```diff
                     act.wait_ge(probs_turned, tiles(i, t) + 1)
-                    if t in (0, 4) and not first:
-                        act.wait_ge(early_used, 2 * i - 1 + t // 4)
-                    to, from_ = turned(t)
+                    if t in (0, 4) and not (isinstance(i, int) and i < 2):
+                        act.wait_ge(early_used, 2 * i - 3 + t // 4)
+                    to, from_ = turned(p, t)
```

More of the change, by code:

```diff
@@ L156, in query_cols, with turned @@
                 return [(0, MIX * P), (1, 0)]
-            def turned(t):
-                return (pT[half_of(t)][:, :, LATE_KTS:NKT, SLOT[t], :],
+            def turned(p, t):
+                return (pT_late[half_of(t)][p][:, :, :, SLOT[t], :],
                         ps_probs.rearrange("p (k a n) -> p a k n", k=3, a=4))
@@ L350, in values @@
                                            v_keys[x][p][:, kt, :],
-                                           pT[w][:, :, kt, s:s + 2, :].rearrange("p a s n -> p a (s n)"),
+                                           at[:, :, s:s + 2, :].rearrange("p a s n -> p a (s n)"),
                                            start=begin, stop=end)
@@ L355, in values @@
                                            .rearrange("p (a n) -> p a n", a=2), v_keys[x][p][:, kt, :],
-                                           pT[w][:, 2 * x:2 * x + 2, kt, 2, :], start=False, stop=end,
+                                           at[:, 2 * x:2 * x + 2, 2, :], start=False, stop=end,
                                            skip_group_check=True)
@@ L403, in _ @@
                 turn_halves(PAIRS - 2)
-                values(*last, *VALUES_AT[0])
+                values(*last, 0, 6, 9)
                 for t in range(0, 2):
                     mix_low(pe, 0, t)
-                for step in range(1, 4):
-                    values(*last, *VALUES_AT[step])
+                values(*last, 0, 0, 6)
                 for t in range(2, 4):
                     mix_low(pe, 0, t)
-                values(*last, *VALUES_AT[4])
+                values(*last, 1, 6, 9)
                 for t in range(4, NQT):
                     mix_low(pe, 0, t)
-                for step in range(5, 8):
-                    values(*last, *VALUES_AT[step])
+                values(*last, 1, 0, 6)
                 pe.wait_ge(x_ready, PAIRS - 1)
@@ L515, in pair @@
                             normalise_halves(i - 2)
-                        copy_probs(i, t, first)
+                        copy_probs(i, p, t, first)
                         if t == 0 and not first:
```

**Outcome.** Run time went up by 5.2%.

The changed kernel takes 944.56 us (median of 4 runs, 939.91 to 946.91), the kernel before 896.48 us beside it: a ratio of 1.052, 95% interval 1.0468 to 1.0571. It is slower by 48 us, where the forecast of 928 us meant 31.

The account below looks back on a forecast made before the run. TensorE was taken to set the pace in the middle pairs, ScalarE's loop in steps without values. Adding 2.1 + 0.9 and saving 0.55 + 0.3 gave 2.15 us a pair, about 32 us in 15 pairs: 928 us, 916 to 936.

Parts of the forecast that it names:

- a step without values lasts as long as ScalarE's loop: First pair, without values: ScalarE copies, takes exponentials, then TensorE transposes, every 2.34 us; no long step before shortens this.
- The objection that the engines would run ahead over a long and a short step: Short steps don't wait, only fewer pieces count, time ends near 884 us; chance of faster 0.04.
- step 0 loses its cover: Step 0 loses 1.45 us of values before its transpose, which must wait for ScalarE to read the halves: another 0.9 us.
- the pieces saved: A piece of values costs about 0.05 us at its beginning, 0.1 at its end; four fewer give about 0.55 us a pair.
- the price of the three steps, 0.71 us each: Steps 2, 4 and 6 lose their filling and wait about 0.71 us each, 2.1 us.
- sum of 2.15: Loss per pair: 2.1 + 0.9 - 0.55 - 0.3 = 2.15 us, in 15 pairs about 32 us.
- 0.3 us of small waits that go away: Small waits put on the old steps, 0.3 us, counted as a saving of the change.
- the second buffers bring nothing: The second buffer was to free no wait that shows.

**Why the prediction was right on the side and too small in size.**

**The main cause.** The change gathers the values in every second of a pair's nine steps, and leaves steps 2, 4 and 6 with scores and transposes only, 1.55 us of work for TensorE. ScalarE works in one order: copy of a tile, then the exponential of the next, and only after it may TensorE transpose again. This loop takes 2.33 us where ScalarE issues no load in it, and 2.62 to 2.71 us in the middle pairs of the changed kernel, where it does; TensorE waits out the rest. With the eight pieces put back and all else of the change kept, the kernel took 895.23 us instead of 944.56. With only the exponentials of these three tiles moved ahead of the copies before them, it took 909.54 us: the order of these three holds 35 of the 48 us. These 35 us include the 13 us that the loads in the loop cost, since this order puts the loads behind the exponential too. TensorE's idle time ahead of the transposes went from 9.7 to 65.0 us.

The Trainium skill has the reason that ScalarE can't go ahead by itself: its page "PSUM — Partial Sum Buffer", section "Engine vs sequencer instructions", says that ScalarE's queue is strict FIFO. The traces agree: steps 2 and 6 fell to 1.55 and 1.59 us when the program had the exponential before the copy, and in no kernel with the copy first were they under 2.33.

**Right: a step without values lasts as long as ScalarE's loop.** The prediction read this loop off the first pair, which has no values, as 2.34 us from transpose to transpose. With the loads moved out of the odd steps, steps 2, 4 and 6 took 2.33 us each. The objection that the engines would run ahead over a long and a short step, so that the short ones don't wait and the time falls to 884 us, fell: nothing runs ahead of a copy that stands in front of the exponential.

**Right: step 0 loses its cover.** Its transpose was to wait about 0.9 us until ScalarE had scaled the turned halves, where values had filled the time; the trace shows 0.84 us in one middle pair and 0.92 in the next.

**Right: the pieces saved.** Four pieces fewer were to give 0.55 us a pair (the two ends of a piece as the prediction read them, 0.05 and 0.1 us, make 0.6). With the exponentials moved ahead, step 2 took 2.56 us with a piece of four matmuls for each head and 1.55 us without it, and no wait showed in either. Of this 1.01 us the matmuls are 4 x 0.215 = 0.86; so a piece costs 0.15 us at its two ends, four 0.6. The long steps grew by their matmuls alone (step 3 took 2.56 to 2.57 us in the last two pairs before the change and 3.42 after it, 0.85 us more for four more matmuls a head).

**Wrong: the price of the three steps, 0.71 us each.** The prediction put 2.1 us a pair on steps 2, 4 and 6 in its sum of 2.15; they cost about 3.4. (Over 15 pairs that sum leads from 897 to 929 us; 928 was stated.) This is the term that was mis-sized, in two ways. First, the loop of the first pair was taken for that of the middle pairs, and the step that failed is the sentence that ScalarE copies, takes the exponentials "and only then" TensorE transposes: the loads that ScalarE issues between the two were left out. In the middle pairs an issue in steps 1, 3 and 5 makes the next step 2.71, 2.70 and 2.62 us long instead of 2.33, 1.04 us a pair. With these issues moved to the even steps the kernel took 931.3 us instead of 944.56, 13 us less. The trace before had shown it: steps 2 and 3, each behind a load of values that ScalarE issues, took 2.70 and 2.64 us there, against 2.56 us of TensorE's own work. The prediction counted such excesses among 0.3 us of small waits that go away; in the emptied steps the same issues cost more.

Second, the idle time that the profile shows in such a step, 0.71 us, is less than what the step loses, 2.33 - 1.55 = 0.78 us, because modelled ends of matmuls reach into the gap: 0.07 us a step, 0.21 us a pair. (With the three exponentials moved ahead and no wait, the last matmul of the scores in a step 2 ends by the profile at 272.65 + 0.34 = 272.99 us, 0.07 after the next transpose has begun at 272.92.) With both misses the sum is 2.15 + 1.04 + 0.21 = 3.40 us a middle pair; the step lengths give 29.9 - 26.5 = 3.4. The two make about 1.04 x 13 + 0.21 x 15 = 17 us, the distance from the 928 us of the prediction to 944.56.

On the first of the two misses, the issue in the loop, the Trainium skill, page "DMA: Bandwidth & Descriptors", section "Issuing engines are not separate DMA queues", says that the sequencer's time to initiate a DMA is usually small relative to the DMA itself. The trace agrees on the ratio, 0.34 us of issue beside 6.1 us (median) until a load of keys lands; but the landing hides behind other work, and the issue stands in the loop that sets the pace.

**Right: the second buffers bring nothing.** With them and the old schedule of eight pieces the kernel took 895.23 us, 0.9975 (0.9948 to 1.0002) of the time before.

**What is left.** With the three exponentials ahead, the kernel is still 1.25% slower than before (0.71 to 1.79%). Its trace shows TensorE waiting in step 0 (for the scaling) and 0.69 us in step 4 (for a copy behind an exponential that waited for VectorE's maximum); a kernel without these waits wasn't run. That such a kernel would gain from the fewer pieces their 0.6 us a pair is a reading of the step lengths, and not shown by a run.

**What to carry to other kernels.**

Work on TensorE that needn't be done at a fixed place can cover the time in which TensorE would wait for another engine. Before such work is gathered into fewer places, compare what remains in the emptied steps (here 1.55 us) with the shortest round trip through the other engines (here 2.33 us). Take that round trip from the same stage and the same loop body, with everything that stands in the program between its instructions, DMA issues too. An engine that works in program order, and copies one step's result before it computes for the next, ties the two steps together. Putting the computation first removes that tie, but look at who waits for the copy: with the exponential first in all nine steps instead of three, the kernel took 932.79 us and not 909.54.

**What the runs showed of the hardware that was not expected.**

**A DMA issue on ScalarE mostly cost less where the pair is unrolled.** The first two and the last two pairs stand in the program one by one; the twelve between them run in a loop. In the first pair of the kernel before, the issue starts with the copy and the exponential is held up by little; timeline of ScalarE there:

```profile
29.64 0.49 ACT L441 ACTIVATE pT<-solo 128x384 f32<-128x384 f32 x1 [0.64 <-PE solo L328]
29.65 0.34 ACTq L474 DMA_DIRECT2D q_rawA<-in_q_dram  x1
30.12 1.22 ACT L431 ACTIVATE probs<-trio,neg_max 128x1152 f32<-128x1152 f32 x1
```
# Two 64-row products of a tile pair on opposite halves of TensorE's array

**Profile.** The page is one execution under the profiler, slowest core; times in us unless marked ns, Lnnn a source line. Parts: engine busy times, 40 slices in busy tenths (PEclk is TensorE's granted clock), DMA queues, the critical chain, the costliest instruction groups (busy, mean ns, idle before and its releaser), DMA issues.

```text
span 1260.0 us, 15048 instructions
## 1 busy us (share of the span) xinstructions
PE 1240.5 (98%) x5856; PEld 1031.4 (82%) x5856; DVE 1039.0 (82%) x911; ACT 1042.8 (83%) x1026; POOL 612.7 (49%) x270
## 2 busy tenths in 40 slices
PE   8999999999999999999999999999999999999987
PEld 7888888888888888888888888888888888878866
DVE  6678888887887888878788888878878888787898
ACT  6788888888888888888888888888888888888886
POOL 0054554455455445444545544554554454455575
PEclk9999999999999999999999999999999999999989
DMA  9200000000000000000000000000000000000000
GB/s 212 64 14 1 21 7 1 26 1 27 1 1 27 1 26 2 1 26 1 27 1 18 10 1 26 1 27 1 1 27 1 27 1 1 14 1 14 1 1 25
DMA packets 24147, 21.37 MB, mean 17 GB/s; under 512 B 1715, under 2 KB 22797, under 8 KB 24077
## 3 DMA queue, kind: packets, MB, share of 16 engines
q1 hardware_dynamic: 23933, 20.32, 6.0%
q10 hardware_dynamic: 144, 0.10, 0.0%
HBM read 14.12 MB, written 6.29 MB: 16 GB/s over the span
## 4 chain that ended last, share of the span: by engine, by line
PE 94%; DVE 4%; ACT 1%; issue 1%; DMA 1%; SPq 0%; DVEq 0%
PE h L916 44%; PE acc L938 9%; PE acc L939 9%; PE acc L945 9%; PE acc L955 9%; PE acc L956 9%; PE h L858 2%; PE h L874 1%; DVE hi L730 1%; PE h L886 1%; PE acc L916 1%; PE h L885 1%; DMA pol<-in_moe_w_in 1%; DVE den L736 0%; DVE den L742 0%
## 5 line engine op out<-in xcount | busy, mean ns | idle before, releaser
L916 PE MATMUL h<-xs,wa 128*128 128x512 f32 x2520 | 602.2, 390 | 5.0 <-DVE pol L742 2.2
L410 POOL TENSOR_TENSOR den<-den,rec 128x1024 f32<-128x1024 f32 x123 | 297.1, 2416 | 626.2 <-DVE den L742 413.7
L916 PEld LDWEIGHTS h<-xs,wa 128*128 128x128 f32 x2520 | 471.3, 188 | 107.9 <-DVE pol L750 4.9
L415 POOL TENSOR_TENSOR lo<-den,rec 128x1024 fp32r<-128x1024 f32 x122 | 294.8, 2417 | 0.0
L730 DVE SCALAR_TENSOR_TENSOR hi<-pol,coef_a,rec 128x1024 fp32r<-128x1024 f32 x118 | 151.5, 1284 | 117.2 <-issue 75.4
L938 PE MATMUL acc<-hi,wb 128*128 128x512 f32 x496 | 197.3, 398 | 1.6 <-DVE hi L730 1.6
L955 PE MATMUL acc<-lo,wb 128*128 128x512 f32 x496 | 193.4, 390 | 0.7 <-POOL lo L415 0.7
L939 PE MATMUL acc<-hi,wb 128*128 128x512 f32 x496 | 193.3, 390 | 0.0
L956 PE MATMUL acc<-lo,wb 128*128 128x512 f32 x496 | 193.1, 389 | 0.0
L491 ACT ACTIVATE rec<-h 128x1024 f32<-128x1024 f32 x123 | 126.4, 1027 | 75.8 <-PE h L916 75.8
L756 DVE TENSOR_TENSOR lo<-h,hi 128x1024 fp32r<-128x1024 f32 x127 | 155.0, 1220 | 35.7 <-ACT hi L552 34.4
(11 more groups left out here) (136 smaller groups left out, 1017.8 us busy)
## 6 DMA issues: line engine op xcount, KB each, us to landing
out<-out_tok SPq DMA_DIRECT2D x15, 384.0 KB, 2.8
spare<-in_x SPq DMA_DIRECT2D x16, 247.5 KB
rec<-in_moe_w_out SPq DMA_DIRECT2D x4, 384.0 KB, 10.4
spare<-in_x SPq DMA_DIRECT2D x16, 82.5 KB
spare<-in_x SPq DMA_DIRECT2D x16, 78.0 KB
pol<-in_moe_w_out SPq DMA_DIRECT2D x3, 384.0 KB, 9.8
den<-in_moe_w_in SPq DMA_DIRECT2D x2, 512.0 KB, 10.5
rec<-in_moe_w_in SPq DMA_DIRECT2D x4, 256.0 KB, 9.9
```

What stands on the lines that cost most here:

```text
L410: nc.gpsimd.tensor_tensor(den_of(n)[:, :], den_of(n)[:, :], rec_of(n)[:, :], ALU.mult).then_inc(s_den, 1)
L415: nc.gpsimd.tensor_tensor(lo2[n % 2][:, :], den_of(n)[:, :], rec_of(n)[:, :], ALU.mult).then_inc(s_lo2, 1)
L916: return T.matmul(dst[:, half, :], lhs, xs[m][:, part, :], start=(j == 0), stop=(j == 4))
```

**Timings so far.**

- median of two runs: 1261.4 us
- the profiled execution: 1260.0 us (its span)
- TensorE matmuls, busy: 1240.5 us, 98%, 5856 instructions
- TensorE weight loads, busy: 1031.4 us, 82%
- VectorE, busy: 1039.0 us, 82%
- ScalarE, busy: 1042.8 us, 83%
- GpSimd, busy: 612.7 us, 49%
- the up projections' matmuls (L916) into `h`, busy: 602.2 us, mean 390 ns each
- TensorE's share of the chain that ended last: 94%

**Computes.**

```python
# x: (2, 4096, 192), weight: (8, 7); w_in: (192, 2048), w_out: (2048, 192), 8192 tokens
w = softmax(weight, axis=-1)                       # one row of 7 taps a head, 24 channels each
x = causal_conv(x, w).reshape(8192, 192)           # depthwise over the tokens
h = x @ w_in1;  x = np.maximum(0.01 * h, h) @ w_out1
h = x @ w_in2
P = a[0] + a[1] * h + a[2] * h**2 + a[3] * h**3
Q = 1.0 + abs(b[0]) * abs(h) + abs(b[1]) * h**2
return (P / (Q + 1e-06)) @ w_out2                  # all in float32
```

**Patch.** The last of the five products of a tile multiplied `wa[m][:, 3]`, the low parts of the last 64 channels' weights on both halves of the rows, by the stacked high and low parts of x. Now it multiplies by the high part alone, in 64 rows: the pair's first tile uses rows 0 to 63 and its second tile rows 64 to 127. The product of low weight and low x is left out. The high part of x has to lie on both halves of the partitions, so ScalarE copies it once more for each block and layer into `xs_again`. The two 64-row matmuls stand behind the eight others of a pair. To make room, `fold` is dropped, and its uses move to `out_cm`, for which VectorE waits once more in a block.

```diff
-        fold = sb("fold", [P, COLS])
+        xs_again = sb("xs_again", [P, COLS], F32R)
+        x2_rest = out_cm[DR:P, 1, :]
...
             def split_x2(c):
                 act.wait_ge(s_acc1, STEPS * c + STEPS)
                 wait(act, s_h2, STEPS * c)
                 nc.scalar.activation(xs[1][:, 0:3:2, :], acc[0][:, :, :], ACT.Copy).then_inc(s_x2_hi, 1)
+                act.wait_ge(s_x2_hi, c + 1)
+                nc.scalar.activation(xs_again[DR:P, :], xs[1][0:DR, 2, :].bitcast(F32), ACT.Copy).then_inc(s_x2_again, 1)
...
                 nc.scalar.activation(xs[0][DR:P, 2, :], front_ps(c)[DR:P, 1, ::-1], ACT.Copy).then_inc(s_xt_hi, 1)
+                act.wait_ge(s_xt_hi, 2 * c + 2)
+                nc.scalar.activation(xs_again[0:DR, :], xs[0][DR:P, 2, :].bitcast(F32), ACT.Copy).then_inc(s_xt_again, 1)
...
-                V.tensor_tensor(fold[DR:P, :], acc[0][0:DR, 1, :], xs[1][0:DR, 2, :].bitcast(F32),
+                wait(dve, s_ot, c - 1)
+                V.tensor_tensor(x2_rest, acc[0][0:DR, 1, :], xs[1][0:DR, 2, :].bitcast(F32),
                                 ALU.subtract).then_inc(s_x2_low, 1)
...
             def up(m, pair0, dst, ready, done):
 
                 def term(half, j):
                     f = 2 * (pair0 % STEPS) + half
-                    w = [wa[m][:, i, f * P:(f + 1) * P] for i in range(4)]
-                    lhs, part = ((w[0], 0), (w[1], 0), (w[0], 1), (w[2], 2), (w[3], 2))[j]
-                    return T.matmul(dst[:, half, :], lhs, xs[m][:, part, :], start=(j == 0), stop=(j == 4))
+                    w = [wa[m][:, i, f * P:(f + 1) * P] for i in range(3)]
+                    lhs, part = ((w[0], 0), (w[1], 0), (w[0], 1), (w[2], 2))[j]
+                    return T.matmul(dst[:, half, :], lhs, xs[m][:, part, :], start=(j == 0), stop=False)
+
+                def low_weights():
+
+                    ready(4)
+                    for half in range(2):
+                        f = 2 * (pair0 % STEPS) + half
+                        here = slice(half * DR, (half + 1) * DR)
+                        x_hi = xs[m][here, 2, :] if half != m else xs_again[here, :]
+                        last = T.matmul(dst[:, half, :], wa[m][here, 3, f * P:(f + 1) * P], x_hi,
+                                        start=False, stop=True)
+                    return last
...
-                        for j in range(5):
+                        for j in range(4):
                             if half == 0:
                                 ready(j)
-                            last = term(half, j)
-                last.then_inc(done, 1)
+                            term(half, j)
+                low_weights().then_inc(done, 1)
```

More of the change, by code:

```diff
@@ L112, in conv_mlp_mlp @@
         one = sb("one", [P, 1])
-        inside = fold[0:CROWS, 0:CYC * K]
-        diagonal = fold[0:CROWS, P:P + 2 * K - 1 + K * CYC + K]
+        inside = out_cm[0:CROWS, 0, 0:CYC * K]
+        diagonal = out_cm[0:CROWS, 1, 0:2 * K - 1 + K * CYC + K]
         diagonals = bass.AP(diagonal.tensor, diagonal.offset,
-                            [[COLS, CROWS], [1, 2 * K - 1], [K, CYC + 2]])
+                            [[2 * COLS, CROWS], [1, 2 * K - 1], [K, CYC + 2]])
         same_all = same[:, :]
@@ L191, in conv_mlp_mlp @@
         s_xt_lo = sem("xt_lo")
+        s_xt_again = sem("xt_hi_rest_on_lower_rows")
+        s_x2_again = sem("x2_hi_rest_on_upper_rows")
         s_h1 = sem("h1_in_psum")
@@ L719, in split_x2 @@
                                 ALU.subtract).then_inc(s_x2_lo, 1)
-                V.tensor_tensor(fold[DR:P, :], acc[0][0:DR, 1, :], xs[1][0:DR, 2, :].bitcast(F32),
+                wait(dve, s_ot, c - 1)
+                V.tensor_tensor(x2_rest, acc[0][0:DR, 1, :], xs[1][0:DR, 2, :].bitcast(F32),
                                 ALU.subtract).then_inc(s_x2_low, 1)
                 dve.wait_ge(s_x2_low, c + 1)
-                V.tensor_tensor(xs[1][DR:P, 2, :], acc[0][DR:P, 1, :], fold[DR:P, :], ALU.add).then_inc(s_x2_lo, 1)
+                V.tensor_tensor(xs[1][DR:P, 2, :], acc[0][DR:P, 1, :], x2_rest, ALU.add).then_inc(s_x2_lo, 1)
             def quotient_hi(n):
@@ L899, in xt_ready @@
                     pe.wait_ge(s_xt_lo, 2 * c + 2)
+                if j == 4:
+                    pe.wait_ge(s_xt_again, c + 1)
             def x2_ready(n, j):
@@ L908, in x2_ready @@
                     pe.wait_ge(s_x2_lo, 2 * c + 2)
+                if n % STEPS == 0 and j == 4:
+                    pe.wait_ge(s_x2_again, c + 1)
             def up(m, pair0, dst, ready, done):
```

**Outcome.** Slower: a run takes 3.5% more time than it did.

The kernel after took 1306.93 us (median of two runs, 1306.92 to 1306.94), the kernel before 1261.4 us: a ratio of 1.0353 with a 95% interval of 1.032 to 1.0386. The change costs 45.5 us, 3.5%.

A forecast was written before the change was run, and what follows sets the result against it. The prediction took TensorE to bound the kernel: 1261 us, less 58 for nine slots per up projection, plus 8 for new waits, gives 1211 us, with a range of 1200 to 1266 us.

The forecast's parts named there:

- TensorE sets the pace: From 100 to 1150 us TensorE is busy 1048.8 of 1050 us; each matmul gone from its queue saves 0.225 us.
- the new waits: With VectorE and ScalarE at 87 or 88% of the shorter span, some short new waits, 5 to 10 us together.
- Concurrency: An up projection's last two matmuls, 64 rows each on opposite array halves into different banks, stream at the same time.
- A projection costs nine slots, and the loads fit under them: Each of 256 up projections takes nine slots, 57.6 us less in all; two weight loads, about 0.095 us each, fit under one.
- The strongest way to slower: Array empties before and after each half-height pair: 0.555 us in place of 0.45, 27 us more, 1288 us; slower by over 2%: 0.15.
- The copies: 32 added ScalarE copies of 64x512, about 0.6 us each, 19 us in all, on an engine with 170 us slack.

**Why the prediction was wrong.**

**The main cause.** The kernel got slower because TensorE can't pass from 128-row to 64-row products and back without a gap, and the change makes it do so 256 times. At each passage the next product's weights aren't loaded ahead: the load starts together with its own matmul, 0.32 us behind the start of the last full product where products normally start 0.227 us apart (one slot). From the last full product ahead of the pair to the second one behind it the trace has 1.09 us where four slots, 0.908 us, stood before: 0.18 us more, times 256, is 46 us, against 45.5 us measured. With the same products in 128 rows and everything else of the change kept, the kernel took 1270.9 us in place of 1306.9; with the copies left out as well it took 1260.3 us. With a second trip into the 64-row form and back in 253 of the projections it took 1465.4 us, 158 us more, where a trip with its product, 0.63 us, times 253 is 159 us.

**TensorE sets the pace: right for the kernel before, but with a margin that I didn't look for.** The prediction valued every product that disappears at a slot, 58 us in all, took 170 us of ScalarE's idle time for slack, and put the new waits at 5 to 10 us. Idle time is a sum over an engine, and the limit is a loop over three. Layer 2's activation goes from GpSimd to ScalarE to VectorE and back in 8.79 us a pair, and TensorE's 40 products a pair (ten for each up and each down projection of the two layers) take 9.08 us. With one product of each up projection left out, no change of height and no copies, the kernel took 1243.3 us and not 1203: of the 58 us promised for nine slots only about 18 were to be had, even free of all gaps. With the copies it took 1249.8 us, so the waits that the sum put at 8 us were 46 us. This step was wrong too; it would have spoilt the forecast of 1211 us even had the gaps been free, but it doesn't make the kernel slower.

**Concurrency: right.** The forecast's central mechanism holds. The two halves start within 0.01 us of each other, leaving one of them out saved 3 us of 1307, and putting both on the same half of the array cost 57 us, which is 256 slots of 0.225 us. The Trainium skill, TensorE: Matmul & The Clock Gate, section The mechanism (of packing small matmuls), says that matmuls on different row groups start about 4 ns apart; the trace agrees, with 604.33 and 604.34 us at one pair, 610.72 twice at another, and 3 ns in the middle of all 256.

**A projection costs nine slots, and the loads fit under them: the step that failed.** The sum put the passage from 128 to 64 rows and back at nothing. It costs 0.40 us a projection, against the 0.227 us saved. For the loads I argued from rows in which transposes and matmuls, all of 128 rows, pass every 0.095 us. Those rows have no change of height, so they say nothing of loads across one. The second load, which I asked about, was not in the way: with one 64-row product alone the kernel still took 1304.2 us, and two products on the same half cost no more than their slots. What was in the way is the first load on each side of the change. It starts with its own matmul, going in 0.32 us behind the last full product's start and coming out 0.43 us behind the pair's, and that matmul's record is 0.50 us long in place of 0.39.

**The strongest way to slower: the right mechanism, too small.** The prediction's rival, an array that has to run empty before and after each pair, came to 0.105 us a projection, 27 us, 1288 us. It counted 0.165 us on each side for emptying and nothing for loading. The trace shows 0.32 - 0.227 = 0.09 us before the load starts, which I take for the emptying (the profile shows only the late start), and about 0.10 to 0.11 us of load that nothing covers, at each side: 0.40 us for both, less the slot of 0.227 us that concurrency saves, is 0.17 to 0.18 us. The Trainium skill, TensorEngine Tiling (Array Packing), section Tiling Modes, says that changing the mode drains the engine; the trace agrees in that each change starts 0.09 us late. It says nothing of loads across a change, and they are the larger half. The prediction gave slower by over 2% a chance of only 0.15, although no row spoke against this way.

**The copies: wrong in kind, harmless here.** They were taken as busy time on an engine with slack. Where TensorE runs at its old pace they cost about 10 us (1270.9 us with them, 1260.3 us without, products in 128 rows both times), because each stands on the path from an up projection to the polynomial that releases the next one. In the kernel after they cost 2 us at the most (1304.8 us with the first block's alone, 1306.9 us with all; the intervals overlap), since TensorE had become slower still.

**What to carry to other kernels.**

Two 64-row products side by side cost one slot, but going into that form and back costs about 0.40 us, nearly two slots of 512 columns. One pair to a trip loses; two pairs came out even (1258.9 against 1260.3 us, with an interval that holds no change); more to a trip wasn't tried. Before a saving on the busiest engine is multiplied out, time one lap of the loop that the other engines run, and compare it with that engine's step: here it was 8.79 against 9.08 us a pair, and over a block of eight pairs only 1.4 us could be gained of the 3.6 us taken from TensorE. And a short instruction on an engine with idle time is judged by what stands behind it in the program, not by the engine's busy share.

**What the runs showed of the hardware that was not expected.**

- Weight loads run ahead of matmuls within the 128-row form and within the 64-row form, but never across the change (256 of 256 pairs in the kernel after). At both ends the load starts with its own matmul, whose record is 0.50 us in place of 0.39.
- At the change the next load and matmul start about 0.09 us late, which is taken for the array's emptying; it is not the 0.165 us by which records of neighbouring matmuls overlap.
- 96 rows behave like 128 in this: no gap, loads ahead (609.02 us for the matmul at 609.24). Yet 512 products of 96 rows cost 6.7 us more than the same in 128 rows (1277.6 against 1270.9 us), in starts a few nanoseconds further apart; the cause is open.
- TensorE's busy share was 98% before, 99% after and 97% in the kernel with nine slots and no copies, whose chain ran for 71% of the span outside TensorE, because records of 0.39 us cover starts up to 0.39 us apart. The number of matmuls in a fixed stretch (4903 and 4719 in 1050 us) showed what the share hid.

[TASK DIRECTIONS]
Above this instruction are the records; retype exactly the lines from the one containing "- sum of 2.15: Loss" up to and including the one containing "small in size.**".

[YOUR RESPONSE]
- sum of 2.15: Loss per pair: 2.1 + 0.9 - 0.55 - 0.3 = 2.15 us, in 15 pairs about 32 us.
- 0.3 us of small waits that go away: Small waits put on the old steps, 0.3 us, counted as a saving of the change.
- the second buffers bring nothing: The second buffer was to free no wait that shows.

**Why the prediction was right on the side and too small in size.**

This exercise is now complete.